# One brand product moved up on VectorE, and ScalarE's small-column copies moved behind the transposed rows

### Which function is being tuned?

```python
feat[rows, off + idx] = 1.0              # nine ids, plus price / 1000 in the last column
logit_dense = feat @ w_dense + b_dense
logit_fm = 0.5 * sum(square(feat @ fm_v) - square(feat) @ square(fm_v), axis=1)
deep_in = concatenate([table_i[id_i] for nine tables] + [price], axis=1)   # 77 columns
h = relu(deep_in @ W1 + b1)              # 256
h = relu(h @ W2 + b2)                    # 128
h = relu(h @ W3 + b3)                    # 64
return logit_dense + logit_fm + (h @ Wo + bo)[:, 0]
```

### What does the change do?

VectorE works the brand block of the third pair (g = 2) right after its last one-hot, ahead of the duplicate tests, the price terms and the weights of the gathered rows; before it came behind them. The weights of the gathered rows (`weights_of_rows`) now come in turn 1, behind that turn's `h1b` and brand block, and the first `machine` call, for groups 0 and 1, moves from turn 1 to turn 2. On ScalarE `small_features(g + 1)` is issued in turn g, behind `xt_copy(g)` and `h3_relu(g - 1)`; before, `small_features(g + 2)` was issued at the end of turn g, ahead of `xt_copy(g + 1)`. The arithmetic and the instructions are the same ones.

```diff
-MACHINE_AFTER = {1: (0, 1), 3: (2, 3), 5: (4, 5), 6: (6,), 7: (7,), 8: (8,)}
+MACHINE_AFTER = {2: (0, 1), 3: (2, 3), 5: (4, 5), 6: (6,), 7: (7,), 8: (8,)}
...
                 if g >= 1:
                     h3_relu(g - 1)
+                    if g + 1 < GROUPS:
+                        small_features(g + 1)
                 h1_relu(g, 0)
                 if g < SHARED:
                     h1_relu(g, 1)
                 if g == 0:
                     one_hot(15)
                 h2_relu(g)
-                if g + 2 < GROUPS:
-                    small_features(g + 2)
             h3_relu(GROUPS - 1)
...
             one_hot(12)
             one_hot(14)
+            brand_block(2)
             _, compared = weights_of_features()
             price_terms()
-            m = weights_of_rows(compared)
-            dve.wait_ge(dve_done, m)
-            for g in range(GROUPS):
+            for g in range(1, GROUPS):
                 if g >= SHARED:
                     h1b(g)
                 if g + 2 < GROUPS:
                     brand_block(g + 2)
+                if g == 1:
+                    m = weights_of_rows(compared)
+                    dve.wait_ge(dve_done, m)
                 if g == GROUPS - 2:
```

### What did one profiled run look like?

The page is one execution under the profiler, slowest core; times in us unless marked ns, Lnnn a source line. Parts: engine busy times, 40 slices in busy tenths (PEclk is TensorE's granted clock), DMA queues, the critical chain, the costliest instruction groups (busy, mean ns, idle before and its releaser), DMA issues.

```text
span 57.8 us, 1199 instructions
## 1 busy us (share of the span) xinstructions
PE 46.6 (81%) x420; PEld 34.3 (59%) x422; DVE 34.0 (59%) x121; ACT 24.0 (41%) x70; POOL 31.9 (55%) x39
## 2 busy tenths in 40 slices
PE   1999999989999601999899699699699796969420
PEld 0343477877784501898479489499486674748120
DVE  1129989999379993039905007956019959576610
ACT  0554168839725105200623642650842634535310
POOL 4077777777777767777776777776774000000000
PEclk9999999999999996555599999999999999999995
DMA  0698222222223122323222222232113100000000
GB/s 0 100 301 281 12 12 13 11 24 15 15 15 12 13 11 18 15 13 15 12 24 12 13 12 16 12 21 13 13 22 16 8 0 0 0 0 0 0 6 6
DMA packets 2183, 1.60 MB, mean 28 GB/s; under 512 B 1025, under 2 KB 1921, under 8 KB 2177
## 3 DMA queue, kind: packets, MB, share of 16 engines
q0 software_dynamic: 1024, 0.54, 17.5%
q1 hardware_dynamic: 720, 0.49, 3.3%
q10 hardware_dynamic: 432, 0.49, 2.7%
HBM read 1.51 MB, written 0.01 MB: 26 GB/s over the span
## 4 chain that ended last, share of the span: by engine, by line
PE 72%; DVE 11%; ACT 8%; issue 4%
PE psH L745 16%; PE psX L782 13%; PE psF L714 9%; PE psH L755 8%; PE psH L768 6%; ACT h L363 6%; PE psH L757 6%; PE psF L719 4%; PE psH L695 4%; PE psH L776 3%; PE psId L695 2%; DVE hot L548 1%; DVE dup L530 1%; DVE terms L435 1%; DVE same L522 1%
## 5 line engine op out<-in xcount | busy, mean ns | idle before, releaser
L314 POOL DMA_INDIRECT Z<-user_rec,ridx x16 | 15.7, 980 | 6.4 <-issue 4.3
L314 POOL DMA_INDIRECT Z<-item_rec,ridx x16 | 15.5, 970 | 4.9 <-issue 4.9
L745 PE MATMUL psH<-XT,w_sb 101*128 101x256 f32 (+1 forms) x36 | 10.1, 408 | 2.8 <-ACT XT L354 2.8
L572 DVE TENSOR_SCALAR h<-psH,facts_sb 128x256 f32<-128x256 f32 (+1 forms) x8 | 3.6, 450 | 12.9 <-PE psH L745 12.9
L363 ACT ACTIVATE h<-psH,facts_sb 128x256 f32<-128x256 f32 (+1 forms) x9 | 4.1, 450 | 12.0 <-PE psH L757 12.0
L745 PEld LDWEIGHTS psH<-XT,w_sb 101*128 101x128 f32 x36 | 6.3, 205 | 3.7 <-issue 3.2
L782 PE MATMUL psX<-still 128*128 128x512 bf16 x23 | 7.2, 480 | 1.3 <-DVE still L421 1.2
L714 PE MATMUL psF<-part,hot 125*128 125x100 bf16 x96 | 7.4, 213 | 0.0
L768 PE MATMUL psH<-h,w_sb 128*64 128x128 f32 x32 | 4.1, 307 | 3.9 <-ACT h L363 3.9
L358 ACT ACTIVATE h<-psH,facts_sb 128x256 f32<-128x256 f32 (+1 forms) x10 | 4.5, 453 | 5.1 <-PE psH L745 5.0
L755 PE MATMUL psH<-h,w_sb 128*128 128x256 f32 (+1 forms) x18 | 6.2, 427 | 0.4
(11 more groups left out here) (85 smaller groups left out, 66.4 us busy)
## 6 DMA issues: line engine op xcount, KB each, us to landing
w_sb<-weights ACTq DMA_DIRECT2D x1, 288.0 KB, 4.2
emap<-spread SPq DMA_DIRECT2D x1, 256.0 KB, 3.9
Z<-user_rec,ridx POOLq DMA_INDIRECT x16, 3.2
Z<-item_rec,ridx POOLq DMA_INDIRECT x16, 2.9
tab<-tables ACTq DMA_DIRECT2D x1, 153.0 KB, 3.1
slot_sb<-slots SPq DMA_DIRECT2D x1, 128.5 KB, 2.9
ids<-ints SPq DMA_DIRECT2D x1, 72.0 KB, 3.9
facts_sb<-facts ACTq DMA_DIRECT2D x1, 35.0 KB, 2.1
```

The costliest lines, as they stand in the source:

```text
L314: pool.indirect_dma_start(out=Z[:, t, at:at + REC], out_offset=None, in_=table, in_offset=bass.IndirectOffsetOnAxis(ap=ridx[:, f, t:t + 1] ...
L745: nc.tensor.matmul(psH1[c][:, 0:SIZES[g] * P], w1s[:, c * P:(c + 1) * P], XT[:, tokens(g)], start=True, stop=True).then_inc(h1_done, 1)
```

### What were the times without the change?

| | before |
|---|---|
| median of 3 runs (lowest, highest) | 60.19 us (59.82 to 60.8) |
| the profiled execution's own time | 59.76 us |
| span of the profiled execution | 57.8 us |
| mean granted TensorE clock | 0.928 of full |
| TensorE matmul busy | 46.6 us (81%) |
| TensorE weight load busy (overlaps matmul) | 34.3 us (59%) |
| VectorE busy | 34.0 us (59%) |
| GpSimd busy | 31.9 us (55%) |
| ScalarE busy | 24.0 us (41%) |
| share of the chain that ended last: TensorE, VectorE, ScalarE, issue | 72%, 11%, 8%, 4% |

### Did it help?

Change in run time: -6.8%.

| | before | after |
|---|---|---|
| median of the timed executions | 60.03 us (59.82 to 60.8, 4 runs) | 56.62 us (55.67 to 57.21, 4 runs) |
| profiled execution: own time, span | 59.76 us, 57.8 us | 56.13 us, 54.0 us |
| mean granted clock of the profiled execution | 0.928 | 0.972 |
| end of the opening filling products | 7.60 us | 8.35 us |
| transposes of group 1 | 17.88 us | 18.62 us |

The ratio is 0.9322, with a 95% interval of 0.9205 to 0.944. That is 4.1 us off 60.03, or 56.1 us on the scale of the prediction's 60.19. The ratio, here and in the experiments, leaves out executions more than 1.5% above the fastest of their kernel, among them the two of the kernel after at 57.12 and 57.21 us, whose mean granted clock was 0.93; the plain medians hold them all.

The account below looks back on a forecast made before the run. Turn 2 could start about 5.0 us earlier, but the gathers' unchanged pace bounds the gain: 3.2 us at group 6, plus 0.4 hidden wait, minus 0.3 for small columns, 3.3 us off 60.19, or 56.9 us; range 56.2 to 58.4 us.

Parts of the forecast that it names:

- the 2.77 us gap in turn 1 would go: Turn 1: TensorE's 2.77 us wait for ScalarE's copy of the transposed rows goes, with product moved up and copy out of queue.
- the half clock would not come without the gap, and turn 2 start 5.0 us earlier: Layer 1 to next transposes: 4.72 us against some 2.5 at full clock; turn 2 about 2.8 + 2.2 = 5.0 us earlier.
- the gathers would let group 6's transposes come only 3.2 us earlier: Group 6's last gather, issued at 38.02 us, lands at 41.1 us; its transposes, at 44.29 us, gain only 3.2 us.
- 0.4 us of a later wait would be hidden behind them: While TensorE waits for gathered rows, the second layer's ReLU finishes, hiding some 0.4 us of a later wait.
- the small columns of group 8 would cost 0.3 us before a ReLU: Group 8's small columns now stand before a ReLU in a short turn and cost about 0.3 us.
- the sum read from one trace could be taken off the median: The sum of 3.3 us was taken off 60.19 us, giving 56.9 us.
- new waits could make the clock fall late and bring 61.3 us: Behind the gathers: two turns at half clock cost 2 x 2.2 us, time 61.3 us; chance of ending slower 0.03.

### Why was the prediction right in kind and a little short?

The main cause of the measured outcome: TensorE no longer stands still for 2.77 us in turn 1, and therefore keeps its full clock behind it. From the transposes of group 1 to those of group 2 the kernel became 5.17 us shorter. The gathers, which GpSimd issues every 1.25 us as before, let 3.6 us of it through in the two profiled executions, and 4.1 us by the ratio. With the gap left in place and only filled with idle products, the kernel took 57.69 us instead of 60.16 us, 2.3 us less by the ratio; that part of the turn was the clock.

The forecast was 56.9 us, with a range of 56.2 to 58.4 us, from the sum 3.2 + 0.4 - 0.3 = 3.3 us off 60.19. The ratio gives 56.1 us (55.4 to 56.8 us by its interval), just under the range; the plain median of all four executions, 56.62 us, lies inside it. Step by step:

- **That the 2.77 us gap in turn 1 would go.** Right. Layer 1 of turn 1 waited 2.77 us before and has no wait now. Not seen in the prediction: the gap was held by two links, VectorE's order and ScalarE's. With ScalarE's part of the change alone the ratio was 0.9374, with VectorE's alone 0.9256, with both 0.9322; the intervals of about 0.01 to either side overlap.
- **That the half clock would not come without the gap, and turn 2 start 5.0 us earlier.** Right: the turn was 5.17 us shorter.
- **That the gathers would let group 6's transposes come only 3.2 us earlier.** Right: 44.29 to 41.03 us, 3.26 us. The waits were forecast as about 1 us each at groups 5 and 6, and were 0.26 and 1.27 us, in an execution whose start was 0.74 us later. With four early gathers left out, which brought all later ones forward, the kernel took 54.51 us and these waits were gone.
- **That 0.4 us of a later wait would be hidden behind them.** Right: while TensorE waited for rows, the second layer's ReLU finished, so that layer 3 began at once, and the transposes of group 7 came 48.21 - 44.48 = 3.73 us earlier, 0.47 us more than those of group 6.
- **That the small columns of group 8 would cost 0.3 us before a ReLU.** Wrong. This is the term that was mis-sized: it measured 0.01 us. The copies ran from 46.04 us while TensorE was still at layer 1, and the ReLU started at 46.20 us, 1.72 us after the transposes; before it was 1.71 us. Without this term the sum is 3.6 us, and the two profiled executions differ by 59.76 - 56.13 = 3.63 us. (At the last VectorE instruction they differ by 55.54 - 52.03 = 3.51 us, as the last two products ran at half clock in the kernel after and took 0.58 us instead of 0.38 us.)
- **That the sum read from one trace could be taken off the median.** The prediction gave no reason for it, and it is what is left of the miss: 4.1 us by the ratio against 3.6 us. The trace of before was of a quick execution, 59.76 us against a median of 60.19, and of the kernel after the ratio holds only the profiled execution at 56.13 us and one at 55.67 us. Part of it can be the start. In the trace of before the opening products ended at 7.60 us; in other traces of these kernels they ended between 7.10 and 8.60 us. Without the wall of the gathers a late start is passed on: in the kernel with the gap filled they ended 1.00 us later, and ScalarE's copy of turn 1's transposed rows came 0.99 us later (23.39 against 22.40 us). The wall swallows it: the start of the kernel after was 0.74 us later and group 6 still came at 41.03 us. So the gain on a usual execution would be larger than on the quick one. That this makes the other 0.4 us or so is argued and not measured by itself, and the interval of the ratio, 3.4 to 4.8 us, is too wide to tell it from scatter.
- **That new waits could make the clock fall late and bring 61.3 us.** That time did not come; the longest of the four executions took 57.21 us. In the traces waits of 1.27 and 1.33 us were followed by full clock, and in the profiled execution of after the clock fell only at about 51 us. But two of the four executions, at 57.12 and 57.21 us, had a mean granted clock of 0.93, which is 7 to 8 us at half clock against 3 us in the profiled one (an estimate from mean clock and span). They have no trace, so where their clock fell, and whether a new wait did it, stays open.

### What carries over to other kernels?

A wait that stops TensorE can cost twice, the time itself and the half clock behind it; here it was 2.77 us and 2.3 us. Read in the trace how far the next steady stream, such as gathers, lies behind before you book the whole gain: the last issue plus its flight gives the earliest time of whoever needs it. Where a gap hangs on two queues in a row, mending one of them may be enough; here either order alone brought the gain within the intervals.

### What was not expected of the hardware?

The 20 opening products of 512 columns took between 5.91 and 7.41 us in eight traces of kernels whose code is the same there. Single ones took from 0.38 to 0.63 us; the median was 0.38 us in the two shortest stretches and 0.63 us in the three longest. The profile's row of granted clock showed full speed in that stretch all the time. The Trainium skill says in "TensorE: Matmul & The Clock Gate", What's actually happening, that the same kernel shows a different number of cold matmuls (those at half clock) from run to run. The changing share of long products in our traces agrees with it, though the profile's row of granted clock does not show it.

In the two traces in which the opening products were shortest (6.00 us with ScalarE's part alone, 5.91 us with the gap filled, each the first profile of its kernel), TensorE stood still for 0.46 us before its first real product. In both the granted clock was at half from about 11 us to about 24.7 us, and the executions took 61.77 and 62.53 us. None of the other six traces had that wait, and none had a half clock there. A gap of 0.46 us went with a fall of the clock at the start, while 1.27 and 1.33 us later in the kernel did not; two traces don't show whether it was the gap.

## What is expected
Wherever a line in the listing contains the word "forms", copy that line out.

## Response to the task
L745 PE MATMUL psH<-XT,w_sb 101*128 101x256 f32 (+1 forms) x36 | 10.1, 408 | 2.8 <-ACT XT L354 2.8
L572 DVE TENSOR_SCALAR h<-psH,facts_sb 128x256 f32<-128x256 f32 (+1 forms) x8 | 3.6, 450 | 12.9 <-PE psH L745 12.9
L363 ACT ACTIVATE h<-psH,facts_sb 128x256 f32<-128x256 f32 (+1 forms) x9 | 4.1, 450 | 12.0 <-PE psH L757 12.0
L358 ACT ACTIVATE h<-psH,facts_sb 128x256 f32<-128x256 f32 (+1 forms) x10 | 4.5, 453 | 5.1 <-PE psH L745 5.0
L755 PE MATMUL psH<-h,w_sb 128*128 128x256 f32 (+1 forms) x18 | 6.2, 427 | 0.4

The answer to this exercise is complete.